Although doctors have long known that people with Down syndrome have a heightened risk of developing acute lymphoblastic leukemia (ALL) during childhood, they have not been able to explain why. Now, a team of investigators has uncovered a connection between the two conditions.
In a study posted online by Nature Genetics (2014; doi:10.1038/ng.2949), the researchers track the genetic chain of events that links a chromosomal abnormality in Down syndrome to the cellular havoc that occurs in ALL. Their findings are relevant not only to people with Down syndrome but also to many others who develop ALL.

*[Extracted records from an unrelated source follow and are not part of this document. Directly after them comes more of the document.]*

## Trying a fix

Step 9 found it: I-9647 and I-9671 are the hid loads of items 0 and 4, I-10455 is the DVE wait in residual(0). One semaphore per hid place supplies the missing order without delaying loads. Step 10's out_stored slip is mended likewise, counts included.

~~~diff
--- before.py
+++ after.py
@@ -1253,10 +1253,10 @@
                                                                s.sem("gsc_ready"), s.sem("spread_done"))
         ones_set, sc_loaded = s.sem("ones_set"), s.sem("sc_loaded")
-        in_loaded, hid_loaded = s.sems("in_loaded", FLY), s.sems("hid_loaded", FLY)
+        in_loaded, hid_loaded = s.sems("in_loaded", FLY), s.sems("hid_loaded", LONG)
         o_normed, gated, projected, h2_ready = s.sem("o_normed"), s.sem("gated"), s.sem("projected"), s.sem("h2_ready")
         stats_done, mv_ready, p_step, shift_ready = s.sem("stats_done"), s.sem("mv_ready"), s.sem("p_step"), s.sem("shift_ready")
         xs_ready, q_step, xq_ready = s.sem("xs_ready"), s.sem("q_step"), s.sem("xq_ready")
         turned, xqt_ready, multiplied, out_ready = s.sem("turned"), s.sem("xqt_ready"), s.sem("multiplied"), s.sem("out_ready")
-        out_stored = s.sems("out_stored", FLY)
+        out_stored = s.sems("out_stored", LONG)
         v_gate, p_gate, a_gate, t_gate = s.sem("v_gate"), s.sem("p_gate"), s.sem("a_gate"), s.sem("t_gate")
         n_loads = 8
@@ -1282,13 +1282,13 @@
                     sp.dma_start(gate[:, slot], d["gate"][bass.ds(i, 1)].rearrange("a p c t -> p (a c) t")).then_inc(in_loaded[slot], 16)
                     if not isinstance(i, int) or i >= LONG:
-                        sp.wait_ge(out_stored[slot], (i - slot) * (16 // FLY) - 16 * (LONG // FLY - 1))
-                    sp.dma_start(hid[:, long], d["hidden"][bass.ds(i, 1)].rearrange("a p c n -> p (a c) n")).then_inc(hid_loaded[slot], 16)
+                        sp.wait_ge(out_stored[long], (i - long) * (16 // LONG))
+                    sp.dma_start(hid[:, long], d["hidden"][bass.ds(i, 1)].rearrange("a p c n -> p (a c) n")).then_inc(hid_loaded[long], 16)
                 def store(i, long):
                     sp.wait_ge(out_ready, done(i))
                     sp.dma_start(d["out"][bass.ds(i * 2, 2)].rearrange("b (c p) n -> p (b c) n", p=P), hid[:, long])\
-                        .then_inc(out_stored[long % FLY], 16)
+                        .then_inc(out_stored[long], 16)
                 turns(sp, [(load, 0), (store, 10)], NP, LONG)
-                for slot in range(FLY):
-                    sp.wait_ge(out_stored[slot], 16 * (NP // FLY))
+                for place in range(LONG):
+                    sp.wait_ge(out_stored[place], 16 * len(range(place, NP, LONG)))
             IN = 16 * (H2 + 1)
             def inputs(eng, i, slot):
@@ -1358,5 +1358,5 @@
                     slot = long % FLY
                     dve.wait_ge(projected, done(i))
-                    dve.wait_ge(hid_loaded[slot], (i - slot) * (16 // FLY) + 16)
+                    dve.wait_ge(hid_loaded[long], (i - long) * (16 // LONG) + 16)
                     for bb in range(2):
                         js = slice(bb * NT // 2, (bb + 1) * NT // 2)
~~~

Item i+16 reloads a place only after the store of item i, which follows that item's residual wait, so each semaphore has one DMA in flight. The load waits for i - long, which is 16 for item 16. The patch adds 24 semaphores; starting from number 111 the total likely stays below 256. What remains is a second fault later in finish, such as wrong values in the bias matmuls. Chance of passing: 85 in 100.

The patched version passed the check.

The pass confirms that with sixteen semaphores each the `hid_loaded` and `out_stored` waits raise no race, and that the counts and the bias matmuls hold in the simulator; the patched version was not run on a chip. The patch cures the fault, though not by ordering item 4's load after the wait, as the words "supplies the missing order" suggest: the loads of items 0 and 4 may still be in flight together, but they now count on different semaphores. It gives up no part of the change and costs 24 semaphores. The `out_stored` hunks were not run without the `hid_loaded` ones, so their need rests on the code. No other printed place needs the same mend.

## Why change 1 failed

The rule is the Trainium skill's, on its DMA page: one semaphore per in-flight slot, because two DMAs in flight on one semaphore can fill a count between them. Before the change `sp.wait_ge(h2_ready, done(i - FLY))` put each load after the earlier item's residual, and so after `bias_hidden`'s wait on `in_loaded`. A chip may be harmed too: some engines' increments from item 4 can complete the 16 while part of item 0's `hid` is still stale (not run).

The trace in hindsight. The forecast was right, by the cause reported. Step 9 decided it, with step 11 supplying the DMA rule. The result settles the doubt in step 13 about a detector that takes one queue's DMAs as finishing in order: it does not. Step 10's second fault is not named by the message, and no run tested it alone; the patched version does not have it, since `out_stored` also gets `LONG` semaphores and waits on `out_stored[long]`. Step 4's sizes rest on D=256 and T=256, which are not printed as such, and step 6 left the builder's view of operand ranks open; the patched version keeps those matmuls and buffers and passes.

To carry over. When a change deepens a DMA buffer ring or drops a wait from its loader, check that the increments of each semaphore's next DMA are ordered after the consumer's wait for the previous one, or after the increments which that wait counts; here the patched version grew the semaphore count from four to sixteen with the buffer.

“For 80 years, it hasn’t been clear why children with Down syndrome face a sharply elevated risk of ALL,” said the study’s lead author, Andrew Lane, MD, PhD, of Dana-Farber Cancer Institute in Boston, Massachusetts. “Advances in technology, which make it possible to study blood cells and leukemias that model Down syndrome in the laboratory, have enabled us to make that link.”
People with Down syndrome have an increased risk for a variety of health problems, including heart defects, respiratory and hearing difficulties, and thyroid conditions. Their risk for childhood ALL is 20 times that of the general population.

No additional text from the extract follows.